A Radiative Transfer Model for Heterogeneous Agro-Forestry Scenarios

• Published in: IEEE transactions on geoscience and remote sensing Vol. 54; no. 8; pp. 4613 - 4628
• Main Authors: Yelu Zeng, Jing Li, Qinhuo Liu, Huete, Alfredo R., Gaofei Yin, Baodong Xu, Weiliang Fan, Jing Zhao, Kai Yan, Xihan Mu
• Format: Journal Article
• Language: English
• Published: New York IEEE 01.08.2016; The Institute of Electrical and Electronics Engineers, Inc. (IEEE)

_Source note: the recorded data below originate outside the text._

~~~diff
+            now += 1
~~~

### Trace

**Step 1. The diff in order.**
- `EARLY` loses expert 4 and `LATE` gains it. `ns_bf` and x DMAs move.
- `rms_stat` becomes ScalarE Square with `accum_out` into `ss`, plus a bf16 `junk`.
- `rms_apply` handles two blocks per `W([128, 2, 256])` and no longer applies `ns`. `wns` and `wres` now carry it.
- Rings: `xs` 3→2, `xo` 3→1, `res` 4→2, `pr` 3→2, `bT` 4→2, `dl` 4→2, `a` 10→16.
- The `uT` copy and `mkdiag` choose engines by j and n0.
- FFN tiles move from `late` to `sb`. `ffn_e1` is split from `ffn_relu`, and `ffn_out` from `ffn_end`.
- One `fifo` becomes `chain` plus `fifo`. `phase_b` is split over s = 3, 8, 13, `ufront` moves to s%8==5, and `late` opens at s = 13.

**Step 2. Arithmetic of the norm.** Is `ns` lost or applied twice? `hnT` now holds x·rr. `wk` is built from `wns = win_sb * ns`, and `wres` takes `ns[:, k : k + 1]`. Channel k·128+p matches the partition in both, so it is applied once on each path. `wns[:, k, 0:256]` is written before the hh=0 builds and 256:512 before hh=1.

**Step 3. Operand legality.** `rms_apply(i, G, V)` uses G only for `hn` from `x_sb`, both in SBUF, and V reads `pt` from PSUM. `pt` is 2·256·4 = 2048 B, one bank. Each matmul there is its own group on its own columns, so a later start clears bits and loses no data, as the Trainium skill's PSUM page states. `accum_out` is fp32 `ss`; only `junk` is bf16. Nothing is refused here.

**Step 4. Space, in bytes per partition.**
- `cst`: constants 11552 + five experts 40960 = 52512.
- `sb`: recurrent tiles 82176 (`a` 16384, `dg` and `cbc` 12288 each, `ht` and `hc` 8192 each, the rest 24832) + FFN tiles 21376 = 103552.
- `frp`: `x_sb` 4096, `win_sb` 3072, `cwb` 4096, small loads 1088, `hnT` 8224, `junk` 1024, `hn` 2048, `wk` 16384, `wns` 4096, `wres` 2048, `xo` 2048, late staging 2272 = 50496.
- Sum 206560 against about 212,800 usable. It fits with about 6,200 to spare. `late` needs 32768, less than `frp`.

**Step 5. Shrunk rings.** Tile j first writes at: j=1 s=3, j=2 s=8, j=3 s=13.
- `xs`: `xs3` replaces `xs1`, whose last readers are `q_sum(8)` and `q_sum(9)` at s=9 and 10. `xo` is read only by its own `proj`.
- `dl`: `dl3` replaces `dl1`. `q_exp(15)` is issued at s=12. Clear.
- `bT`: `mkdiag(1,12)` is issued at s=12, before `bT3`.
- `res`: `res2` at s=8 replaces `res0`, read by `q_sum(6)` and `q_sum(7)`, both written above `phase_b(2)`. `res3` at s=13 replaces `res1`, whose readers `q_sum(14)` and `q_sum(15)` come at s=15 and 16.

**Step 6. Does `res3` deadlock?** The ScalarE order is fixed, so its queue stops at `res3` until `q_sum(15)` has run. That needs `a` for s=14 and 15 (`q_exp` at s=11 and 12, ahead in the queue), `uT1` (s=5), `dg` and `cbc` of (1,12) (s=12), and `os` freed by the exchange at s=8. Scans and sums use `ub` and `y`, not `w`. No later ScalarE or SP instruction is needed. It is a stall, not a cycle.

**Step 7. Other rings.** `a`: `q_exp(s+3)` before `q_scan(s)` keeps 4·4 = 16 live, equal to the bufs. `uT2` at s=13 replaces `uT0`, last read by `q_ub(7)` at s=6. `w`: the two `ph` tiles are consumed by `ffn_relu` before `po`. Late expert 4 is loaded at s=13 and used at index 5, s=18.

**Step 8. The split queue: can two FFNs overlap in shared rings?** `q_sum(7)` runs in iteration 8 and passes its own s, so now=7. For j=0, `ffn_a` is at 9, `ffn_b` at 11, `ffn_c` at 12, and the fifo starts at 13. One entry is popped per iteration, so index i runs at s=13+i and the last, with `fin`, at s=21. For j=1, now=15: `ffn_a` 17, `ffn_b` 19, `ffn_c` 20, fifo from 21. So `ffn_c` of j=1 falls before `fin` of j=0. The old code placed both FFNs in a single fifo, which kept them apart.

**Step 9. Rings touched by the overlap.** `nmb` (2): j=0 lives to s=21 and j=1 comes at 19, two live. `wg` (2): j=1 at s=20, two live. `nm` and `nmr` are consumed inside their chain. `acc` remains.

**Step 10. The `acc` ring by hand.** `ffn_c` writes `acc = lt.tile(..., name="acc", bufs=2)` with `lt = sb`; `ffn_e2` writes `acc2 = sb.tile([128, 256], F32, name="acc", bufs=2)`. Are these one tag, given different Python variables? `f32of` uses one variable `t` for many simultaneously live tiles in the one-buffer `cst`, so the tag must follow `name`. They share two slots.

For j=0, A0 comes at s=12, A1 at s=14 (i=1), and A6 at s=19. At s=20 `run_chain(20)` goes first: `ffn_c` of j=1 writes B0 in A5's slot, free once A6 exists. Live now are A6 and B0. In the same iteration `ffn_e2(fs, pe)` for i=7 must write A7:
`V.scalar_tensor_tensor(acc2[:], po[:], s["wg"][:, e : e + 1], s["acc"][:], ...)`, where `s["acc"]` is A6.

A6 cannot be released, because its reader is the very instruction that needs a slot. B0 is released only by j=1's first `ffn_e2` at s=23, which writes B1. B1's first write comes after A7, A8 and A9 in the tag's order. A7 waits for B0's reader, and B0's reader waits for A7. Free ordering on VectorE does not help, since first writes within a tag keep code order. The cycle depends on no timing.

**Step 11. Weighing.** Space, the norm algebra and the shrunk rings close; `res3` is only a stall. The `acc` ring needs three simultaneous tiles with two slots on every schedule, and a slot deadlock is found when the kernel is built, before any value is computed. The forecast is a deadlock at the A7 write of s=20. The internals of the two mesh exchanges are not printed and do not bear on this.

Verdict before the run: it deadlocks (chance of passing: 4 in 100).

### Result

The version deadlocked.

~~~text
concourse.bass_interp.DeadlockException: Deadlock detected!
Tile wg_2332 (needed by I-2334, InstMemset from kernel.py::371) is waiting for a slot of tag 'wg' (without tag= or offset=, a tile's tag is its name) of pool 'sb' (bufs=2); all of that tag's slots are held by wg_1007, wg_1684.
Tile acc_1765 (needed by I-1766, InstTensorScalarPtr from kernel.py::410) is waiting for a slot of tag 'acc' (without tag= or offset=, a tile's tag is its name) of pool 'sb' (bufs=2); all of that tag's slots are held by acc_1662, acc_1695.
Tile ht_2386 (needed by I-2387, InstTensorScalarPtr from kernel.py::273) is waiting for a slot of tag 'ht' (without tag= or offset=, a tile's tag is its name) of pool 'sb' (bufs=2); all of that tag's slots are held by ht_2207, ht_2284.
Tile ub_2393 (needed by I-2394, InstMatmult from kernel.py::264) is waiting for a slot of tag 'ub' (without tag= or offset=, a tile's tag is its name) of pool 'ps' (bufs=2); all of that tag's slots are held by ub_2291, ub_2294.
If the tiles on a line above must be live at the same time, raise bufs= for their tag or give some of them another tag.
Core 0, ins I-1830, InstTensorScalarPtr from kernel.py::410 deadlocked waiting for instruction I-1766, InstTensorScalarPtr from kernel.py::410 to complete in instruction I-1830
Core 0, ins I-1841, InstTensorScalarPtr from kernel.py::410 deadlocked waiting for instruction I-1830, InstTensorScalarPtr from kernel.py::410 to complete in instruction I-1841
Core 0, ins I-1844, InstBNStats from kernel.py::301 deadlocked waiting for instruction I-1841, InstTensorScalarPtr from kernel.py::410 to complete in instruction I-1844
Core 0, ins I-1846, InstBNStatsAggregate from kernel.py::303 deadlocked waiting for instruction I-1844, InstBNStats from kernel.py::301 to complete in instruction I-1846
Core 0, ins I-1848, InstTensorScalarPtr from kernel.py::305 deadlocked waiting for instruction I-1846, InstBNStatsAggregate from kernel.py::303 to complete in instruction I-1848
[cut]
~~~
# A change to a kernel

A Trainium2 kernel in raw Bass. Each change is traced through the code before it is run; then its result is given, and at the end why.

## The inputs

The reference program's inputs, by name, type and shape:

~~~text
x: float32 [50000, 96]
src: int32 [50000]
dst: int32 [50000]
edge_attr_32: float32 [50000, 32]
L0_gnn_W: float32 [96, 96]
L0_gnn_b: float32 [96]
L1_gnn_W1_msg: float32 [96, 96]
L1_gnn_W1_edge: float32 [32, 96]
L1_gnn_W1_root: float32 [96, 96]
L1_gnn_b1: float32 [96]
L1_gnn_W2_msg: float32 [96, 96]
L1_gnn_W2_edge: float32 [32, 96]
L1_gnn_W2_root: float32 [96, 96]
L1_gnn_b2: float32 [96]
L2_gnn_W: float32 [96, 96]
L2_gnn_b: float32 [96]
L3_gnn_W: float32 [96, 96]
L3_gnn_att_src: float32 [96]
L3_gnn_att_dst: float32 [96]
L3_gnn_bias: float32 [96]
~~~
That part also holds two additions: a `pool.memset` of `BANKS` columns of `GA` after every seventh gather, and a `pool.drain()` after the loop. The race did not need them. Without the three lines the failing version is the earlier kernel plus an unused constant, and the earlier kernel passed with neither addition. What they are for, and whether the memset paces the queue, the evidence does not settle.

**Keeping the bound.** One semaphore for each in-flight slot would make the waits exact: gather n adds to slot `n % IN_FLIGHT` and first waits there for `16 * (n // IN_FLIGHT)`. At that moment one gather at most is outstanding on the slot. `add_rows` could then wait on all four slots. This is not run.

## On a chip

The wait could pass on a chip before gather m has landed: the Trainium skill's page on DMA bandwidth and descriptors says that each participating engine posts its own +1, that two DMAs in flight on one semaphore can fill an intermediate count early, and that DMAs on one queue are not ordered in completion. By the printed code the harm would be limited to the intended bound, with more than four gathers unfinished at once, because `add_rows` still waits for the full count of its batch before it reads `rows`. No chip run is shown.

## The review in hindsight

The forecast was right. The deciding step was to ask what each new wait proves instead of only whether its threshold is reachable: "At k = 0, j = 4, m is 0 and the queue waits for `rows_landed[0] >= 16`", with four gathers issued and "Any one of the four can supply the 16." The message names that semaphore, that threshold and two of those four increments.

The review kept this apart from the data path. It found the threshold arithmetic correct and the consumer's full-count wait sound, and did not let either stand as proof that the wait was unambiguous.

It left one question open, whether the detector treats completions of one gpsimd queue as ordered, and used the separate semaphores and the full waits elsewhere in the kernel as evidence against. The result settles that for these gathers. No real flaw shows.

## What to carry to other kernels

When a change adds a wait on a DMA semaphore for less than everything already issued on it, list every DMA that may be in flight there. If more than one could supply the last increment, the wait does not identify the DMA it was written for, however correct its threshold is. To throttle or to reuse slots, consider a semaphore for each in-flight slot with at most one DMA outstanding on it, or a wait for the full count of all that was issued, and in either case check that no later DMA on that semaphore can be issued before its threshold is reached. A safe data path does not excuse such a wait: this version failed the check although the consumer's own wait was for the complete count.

• Subjects: Agro-forestry scenario; Atmospheric modeling; Band spectra; Biological system modeling; Boundaries; canopy structure; Computational modeling; Computer simulation; Discrete cosine transforms; Freshwater; hemispherical–directional reflectance factor (HDRF); heterogeneity; Mathematical models; Radiative transfer; radiative transfer (RT); Reflectance; Reflectivity; Remote sensing; Scattering; Solid modeling; China, People's Rep., Heihe R. basin; China, People's Rep; hemispherical–directional reflectance factor (HDRF); radiative transfer (RT); heterogeneity; Agro-forestry scenario; canopy structure
• ISSN: 0196-2892; 1558-0644
• DOI: 10.1109/TGRS.2016.2547326

Landscape heterogeneity is a common natural phenomenon but is seldom considered in current radiative transfer (RT) models for predicting the surface reflectance. This paper developed an analytical RT model for heterogeneous Agro-Forestry scenarios (RTAF) by dividing the scenario into nonboundary regions (NRs) and boundary regions (BRs). The scattering contribution of the NRs can be estimated from the scattering-by-arbitrarily-inclined-leaves-with-the-hot-spot-effect model as homogeneous canopies, whereas that of the BRs is calculated based on the bidirectional gap probability by considering the interactions and mutual shadowing effects among different patches. The multiangular airborne observations and discrete-anisotropic-RT model simulations were used to validate and evaluate the RTAF model over an agro-forestry scenario in the Heihe River Basin, China. The results suggest that the RTAF model can accurately simulate the hemispherical-directional reflectance factors (HDRFs) of the heterogeneous scenarios in the red and near-infrared (NIR) bands. The boundary effect can significantly influence the angular distribution of the HDRFs and consequently enlarge the HDRF variations between the backward and forward directions. Compared with the widely used dominant cover type (DCT) and spectral linear mixture (SLM) models, the RTAF model reduced the maximum relative error from 25.7% (SLM) and 23.0% (DCT) to 9.8% in the red band and from 19.6% (DCT) and 13.7% (SLM) to 8.7% in the NIR band. The RTAF model provides a promising way to improve the retrieval of biophysical parameters (e.g., leaf area index) from remote sensing data over heterogeneous agro-forestry scenarios.